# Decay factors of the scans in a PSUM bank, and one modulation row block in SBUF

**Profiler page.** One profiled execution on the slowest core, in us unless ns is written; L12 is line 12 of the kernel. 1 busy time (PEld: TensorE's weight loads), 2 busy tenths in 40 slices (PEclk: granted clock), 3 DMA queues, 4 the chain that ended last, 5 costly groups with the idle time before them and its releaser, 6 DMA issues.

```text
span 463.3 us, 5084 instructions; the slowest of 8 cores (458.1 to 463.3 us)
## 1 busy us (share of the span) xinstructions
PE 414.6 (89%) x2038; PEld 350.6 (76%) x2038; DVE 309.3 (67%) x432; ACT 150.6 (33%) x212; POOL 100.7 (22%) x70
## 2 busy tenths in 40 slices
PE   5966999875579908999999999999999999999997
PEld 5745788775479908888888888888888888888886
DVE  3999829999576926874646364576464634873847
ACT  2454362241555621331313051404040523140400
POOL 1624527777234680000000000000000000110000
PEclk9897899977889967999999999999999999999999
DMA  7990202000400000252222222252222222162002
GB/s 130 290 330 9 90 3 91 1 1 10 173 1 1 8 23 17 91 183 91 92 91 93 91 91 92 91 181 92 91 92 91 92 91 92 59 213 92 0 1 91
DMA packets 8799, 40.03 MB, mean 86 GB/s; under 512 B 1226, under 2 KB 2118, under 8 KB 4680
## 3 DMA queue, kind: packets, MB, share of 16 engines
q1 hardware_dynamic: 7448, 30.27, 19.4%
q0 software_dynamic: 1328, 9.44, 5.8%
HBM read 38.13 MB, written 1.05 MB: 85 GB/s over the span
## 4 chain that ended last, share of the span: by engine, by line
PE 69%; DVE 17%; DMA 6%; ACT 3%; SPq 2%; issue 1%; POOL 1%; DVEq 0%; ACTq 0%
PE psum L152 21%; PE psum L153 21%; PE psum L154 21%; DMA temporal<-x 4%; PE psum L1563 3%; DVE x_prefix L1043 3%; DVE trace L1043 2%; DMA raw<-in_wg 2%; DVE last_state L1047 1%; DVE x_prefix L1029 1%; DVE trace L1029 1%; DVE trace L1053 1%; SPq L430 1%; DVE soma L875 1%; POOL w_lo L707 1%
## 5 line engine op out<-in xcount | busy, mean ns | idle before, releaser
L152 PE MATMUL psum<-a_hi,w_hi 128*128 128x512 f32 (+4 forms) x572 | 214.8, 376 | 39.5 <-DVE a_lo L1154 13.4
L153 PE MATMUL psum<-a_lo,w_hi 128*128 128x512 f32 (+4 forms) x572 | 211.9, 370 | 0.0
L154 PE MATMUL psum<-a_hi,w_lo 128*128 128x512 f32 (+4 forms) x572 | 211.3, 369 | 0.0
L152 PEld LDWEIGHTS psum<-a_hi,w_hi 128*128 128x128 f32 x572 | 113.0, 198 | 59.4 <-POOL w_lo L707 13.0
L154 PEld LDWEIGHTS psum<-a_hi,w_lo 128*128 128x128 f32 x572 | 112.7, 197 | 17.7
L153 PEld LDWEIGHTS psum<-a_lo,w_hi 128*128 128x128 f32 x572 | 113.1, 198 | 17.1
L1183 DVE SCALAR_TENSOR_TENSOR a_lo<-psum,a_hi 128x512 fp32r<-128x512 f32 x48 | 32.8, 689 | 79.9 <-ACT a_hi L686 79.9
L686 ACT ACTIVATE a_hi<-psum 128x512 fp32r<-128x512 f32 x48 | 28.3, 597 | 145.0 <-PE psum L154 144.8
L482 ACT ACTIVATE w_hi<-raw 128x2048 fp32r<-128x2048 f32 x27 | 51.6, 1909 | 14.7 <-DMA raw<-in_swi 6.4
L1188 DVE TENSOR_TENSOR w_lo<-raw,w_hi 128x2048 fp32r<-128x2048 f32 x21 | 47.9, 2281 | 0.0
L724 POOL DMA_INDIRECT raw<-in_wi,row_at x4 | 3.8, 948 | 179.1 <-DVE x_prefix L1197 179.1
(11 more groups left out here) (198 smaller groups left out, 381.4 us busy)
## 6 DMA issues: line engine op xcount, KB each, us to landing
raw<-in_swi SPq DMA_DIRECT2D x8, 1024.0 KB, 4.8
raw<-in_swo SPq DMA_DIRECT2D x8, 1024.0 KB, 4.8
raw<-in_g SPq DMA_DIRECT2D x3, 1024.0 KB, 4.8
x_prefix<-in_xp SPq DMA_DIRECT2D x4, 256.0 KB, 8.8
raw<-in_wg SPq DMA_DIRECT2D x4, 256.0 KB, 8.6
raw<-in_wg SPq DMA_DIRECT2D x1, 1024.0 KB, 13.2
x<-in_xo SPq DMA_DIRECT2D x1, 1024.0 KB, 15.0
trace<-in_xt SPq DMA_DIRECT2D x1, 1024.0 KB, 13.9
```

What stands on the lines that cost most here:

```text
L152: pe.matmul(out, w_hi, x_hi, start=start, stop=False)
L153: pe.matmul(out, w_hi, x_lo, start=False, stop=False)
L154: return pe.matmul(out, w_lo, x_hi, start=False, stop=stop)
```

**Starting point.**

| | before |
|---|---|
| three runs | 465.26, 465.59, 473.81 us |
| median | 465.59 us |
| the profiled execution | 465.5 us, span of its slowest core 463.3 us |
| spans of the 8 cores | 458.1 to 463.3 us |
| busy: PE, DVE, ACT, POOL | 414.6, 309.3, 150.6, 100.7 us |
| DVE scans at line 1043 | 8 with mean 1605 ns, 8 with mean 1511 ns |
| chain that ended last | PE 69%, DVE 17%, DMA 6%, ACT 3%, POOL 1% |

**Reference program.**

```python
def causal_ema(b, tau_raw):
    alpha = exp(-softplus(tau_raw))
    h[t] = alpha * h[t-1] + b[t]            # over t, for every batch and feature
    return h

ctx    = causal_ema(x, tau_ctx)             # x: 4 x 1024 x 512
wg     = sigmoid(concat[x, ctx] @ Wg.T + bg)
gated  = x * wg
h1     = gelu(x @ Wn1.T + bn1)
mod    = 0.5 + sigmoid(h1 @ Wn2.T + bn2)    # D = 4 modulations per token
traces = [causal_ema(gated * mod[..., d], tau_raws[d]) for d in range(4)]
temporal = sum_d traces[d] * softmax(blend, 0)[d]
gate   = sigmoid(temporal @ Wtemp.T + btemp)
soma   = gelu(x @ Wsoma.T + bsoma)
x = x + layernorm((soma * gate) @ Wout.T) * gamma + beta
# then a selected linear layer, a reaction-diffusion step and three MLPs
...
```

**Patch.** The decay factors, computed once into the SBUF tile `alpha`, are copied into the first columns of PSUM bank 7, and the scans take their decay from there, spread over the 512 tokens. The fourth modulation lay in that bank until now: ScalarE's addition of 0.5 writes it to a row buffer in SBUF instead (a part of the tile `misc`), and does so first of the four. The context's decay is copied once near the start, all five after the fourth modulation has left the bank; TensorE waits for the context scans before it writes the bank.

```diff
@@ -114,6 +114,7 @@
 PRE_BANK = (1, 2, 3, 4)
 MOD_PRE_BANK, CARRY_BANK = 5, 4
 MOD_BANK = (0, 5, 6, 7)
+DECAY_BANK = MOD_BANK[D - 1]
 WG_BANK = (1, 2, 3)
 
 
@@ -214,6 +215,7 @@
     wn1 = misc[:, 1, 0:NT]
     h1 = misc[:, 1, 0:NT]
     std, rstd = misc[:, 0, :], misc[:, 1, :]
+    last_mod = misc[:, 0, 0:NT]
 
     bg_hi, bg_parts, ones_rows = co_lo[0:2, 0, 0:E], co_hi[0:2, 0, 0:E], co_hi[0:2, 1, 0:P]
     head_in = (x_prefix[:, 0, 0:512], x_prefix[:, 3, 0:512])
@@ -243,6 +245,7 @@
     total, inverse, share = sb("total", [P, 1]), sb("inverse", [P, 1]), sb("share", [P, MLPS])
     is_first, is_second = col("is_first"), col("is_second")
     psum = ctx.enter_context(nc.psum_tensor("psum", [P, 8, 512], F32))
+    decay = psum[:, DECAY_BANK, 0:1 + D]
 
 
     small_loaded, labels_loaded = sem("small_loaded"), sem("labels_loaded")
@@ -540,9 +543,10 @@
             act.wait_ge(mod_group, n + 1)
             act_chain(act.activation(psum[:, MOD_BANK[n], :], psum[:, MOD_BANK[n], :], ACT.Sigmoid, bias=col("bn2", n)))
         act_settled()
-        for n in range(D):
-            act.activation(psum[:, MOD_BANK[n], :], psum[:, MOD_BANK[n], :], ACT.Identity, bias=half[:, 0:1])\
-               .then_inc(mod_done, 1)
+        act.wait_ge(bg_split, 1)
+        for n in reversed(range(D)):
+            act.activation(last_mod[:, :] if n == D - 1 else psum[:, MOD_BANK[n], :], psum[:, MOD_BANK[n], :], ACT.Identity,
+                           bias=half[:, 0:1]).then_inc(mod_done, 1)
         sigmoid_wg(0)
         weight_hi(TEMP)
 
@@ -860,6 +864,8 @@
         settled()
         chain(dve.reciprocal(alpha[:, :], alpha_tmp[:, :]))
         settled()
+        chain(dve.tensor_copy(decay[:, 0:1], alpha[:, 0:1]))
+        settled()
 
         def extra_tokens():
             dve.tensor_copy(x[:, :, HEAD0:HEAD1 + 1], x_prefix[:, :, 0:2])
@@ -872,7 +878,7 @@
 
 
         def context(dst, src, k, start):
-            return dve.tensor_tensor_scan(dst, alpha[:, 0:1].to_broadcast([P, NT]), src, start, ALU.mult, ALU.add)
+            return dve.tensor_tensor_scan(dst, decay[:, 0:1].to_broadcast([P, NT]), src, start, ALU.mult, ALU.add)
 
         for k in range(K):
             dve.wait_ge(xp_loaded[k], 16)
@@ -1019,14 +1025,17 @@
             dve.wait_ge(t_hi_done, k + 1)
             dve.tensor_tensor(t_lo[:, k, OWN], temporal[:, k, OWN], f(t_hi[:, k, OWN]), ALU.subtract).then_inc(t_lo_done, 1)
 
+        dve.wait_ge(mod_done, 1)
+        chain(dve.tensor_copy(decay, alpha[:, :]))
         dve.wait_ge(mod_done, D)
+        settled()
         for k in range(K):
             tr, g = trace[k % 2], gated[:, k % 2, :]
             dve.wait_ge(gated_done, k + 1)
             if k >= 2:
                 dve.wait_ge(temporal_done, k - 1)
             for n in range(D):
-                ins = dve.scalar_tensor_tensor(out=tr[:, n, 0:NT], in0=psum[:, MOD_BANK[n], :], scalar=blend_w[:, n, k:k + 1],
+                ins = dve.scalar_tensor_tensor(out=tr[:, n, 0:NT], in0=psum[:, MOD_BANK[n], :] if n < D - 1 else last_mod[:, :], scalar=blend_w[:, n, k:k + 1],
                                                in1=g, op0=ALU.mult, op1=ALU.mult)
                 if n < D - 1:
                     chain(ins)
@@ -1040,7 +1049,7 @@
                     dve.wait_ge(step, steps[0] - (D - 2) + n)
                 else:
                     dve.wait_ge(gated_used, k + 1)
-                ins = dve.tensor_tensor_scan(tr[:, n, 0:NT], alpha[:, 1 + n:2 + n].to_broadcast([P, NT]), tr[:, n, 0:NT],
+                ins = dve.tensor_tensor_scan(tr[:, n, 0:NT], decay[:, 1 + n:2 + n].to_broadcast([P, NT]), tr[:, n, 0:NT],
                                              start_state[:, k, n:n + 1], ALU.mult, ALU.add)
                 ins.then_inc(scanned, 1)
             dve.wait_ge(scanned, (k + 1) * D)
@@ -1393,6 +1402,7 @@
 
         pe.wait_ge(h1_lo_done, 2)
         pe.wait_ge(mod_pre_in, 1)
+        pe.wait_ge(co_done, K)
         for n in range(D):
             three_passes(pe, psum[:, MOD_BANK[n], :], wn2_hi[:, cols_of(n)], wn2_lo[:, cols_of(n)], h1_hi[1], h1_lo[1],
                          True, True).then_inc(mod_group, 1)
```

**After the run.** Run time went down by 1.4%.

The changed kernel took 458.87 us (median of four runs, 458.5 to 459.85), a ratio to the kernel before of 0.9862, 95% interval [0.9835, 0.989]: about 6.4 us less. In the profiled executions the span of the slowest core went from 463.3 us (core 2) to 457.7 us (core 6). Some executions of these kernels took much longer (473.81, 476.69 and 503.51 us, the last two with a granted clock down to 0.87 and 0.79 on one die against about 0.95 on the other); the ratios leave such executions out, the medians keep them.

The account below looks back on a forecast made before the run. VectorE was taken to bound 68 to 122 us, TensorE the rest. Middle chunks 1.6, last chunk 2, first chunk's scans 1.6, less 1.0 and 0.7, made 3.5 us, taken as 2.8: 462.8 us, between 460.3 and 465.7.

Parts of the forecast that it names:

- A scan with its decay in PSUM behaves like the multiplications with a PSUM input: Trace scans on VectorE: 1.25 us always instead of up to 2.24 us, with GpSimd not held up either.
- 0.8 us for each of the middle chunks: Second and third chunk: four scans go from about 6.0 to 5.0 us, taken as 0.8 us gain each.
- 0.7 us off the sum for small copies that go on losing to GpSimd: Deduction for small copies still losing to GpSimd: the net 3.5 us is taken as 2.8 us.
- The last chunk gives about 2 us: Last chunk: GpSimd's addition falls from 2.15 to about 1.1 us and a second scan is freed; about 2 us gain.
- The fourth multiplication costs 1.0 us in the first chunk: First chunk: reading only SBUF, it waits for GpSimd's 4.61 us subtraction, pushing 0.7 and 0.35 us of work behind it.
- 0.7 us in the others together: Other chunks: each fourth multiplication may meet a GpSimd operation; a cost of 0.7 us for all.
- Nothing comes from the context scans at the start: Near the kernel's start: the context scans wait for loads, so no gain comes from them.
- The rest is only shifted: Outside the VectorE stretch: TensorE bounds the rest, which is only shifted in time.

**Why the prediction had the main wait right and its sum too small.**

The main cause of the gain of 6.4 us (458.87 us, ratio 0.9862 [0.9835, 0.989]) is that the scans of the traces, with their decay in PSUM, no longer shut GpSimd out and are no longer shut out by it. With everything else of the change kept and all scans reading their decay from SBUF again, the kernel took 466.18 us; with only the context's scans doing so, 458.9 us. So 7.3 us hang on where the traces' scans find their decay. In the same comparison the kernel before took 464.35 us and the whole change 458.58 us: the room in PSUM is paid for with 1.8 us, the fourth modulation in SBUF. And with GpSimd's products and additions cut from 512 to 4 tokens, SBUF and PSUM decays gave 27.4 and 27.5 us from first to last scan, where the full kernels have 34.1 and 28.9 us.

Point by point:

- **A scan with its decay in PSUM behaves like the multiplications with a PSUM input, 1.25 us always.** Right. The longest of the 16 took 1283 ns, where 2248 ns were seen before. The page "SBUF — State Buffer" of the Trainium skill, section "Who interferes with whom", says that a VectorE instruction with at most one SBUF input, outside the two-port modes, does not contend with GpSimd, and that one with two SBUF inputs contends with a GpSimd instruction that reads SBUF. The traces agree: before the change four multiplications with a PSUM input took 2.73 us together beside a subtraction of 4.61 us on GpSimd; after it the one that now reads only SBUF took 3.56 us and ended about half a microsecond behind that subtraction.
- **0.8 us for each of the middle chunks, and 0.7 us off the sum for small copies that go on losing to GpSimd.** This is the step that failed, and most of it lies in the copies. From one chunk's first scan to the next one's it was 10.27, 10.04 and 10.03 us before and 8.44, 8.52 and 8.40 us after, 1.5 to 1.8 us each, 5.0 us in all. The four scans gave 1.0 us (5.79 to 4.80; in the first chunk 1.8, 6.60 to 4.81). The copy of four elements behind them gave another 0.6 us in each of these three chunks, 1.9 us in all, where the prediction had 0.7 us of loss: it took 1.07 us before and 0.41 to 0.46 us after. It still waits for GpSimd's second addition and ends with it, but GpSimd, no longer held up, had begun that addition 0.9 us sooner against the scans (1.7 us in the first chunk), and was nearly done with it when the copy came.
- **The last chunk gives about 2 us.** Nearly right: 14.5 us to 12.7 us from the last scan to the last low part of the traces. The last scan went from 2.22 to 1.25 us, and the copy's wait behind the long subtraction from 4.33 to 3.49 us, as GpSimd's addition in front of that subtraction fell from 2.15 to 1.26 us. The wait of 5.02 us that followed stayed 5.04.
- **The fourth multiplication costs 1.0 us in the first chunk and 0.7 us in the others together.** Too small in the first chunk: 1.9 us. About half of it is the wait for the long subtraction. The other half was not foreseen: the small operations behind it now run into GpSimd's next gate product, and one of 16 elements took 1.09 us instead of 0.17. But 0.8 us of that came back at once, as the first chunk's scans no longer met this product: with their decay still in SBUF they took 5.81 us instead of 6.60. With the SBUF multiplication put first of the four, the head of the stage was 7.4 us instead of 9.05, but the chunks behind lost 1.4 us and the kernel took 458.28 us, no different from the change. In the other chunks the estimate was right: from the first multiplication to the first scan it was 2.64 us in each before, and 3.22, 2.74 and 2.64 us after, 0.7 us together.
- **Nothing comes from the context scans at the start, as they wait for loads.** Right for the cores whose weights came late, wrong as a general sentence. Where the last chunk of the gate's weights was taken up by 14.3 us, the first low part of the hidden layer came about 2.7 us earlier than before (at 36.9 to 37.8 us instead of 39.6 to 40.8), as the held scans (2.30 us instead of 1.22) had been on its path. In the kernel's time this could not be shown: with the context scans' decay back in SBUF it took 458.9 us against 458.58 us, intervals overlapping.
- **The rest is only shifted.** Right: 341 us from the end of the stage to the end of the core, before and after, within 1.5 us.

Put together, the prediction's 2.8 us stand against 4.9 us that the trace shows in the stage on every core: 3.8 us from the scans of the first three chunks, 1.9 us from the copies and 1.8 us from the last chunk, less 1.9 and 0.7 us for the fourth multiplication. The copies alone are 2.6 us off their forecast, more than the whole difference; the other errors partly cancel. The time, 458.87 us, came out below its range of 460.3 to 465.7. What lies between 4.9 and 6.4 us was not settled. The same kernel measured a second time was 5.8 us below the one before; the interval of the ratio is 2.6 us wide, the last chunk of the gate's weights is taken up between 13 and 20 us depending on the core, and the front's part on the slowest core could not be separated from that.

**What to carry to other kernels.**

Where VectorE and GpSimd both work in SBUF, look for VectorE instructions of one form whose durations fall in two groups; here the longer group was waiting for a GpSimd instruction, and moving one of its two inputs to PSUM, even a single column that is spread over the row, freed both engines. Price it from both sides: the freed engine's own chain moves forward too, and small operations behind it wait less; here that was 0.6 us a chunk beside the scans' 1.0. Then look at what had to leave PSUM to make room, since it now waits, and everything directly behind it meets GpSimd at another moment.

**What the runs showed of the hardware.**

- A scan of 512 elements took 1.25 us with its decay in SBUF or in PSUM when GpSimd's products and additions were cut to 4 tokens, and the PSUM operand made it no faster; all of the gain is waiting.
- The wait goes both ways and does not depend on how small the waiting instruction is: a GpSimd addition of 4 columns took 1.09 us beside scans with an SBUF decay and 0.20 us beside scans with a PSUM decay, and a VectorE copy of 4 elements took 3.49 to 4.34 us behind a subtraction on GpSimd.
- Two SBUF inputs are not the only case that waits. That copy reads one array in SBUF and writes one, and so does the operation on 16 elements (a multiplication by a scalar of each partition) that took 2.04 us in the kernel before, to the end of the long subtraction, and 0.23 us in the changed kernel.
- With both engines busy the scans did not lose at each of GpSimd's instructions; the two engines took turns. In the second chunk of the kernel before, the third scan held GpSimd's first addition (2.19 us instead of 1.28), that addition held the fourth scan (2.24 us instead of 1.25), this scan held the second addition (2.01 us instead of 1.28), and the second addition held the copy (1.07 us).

- - - - - - -

§ Exercise objective
Copy each line holding "main" from the material above.

§ Output of the task
**Why the prediction had the main wait right and its sum too small.**
The main cause of the gain of 6.4 us (458.87 us, ratio 0.9862 [0.9835, 0.989]) is that the scans of the traces, with their decay in PSUM, no longer shut GpSimd out and are no longer shut out by it. With everything else of the change kept and all scans reading their decay from SBUF again, the kernel took 466.18 us; with only the context's scans doing so, 458.9 us. So 7.3 us hang on where the traces' scans find their decay. In the same comparison the kernel before took 464.35 us and the whole change 458.58 us: the room in PSUM is paid for with 1.8 us, the fourth modulation in SBUF. And with GpSimd's products and additions cut from 512 to 4 tokens, SBUF and PSUM decays gave 27.4 and 27.5 us from first to last scan, where the full kernels have 34.1 and 28.9 us.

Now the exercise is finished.